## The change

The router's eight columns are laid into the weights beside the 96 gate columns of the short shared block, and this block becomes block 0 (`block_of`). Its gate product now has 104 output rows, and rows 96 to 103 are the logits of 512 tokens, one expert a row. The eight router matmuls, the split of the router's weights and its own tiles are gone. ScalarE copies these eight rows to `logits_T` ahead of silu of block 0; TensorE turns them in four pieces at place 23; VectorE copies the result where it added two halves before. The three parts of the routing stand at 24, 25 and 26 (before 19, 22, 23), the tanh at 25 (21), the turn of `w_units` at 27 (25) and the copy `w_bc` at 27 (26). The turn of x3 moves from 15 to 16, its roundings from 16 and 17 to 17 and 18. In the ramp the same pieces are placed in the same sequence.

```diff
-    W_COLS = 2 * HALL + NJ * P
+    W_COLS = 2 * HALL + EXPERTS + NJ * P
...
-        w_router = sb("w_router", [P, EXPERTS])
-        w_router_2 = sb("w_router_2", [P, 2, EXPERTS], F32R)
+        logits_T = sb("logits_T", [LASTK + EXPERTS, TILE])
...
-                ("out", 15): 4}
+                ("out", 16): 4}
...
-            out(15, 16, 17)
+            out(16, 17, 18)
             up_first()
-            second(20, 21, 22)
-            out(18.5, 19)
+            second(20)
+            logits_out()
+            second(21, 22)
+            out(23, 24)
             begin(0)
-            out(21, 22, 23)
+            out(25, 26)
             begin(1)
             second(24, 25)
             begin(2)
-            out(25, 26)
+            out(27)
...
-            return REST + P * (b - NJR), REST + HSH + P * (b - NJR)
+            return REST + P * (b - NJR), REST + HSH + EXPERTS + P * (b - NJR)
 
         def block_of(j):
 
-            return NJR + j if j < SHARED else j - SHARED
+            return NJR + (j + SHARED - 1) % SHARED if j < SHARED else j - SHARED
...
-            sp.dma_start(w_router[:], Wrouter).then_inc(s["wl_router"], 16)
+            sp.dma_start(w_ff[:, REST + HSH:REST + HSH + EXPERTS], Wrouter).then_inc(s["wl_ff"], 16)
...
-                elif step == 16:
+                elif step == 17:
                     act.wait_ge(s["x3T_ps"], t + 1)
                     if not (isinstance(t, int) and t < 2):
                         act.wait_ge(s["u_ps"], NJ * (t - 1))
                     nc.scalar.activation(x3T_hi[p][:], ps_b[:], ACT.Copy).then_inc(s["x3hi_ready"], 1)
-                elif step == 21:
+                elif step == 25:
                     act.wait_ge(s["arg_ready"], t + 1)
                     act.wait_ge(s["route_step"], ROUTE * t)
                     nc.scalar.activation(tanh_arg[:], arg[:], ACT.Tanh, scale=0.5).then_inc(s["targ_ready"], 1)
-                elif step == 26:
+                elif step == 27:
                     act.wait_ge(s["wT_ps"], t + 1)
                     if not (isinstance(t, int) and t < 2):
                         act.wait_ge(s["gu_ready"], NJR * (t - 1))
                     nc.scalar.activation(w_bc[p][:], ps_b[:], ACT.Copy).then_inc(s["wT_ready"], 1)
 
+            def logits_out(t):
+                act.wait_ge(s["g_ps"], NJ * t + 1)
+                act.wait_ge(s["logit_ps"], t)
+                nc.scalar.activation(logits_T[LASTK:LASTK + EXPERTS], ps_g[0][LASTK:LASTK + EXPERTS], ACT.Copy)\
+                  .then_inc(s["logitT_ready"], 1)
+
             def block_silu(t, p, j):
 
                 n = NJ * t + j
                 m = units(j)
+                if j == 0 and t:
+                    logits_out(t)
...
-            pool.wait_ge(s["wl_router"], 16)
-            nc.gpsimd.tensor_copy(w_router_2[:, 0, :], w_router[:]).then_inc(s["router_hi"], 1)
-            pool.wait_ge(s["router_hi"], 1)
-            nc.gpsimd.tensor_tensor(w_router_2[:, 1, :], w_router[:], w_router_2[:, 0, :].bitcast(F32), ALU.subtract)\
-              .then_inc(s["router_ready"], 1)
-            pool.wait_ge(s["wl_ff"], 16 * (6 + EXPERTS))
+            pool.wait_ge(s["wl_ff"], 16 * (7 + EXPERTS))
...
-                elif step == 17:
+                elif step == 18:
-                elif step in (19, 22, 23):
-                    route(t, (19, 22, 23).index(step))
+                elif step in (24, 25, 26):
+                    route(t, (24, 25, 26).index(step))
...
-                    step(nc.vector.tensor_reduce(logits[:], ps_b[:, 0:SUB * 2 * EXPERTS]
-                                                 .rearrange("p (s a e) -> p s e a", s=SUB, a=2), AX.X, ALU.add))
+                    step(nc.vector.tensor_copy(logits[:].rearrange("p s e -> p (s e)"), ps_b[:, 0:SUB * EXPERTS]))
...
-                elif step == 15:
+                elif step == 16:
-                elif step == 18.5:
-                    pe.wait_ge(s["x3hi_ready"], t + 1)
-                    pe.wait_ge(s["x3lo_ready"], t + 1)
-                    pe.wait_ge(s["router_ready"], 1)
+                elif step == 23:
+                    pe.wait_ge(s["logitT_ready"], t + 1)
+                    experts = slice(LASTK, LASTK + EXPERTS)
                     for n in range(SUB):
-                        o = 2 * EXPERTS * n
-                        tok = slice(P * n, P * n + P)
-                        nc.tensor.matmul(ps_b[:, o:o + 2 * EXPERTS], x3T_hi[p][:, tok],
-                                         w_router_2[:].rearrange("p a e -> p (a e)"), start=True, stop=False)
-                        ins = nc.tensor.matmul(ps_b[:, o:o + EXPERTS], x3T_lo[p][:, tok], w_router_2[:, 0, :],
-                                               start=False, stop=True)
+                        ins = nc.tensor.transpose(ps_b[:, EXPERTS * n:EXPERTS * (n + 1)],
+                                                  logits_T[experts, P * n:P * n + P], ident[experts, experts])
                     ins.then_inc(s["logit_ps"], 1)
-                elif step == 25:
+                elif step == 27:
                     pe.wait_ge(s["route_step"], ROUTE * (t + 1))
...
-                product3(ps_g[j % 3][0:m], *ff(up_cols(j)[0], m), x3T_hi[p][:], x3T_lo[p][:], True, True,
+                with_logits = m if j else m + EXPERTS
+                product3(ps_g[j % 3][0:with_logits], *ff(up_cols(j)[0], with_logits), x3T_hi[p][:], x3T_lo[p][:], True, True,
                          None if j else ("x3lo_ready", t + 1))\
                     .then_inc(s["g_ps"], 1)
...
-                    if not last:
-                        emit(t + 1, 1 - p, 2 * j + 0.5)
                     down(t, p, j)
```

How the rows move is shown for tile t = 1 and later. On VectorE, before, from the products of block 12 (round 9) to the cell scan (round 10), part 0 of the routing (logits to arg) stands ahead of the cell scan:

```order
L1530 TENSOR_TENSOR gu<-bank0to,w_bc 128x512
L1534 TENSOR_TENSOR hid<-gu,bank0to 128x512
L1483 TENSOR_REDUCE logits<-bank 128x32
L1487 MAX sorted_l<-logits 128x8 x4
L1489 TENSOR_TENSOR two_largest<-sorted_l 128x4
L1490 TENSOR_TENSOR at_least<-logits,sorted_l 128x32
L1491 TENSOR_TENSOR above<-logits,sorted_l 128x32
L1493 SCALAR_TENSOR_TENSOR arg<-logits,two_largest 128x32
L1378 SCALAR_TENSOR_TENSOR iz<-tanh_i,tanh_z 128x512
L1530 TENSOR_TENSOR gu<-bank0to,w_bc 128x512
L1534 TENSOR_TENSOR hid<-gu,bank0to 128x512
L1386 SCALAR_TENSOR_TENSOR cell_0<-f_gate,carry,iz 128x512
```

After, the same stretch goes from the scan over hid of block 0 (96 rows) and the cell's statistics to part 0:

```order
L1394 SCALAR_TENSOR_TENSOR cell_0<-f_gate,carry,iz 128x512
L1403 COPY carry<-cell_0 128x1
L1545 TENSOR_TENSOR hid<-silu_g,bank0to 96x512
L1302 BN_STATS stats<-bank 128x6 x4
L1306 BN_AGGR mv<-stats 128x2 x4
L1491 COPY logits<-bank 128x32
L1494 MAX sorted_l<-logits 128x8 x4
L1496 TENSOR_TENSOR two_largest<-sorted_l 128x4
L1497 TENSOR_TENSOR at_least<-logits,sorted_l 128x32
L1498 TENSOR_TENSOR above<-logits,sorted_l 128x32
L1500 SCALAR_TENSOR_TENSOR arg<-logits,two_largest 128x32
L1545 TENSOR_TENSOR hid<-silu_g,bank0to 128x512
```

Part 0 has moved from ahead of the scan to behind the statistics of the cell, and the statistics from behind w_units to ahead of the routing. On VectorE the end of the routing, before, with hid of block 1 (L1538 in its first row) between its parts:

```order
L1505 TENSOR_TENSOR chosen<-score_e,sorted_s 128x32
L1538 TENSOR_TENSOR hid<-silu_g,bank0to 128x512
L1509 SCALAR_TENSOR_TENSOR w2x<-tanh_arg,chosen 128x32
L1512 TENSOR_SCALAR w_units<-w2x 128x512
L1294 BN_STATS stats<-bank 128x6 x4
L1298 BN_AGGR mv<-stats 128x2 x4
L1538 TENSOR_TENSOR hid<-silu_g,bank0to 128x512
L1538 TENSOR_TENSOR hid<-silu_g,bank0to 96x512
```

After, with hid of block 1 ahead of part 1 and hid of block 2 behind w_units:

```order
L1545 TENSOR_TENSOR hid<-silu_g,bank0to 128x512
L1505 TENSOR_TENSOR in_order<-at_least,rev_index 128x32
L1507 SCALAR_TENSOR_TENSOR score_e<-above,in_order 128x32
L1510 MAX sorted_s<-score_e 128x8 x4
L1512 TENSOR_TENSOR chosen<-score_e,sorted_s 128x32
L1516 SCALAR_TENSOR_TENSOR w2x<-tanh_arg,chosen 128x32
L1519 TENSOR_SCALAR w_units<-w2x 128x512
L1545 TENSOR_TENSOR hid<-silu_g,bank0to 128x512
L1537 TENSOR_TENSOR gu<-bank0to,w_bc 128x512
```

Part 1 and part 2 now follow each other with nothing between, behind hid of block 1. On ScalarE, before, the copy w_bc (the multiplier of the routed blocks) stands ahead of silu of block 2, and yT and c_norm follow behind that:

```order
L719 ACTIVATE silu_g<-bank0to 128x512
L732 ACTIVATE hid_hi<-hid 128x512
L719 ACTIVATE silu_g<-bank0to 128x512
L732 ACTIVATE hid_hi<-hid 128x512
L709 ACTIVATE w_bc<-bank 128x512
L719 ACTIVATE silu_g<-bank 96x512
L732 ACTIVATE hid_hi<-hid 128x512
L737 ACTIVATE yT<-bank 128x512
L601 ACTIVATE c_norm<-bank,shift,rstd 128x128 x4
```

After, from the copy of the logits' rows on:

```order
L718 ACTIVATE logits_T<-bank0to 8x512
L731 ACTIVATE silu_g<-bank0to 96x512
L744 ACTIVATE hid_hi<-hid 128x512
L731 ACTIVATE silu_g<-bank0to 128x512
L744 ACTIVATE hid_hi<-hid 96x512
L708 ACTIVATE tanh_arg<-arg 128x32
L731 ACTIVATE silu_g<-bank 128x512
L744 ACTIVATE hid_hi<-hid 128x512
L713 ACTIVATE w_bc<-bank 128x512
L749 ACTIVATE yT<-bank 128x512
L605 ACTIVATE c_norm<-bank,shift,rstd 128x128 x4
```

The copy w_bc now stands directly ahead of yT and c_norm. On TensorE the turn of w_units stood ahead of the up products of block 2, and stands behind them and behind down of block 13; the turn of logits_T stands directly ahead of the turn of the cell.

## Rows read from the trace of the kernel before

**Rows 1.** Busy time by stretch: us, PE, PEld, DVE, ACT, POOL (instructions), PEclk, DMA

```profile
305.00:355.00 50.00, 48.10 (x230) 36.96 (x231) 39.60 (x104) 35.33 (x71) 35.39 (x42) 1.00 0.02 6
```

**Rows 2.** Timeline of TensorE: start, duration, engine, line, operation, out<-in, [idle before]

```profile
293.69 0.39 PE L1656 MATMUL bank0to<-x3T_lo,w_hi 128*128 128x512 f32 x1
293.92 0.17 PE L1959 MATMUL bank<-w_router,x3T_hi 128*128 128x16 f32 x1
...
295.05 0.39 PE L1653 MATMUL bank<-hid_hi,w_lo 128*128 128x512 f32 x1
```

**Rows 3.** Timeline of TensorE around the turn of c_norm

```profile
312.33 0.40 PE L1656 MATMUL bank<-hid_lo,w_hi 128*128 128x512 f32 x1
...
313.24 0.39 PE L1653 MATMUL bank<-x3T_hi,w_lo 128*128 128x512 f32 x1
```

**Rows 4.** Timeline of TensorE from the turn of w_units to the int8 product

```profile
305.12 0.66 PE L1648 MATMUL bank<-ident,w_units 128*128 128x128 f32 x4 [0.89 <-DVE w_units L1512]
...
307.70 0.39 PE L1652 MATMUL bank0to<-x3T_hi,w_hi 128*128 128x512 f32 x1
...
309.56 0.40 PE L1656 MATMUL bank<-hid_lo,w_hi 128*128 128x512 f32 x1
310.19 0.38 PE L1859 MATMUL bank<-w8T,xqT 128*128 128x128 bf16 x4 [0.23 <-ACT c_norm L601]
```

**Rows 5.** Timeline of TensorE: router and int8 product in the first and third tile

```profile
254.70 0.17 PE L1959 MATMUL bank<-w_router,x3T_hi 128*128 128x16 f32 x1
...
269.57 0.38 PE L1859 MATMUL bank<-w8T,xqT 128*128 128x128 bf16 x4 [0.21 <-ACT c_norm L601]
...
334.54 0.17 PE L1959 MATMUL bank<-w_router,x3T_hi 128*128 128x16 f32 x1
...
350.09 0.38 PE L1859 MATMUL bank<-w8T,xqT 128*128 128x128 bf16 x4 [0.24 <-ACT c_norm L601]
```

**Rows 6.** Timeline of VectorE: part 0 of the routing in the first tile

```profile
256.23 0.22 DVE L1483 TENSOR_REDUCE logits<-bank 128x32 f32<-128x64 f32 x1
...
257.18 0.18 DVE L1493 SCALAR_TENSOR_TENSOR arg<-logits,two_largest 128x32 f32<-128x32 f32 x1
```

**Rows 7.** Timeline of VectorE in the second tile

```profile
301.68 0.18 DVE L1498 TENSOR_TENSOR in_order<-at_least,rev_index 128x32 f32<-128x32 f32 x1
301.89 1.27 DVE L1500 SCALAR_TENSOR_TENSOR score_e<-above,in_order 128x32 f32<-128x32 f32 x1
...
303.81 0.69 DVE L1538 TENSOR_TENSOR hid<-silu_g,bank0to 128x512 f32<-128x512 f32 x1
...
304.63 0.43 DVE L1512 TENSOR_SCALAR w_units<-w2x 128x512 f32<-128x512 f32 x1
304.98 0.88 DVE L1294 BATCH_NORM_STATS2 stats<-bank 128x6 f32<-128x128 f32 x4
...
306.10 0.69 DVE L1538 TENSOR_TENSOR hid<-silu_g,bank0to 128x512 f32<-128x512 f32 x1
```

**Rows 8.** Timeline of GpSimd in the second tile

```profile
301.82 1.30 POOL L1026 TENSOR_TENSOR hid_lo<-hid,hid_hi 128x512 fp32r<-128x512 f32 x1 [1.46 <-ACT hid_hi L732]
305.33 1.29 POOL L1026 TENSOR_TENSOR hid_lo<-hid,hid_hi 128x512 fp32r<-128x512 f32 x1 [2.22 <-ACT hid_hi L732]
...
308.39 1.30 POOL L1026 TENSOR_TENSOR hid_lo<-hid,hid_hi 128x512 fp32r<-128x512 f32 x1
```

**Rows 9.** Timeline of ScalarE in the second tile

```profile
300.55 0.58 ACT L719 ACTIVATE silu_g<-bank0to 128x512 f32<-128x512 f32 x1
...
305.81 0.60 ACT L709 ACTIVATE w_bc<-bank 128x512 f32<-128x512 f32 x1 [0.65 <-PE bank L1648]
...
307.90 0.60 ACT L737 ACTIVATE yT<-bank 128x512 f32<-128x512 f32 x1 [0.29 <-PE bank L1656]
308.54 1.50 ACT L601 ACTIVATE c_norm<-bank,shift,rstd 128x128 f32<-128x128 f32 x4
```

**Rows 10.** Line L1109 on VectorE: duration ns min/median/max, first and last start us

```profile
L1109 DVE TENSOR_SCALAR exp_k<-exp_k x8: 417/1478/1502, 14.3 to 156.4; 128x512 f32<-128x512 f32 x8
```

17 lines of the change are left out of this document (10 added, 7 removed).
--------------------------------------------------
From the lines above, copy those that contain the word "rearrange".

**Task result:**
-                                                 .rearrange("p (s a e) -> p s e a", s=SUB, a=2), AX.X, ALU.add))
+                    step(nc.vector.tensor_copy(logits[:].rearrange("p s e -> p (s e)"), ps_b[:, 0:SUB * EXPERTS]))
-                                         w_router_2[:].rearrange("p a e -> p (a e)"), start=True, stop=False)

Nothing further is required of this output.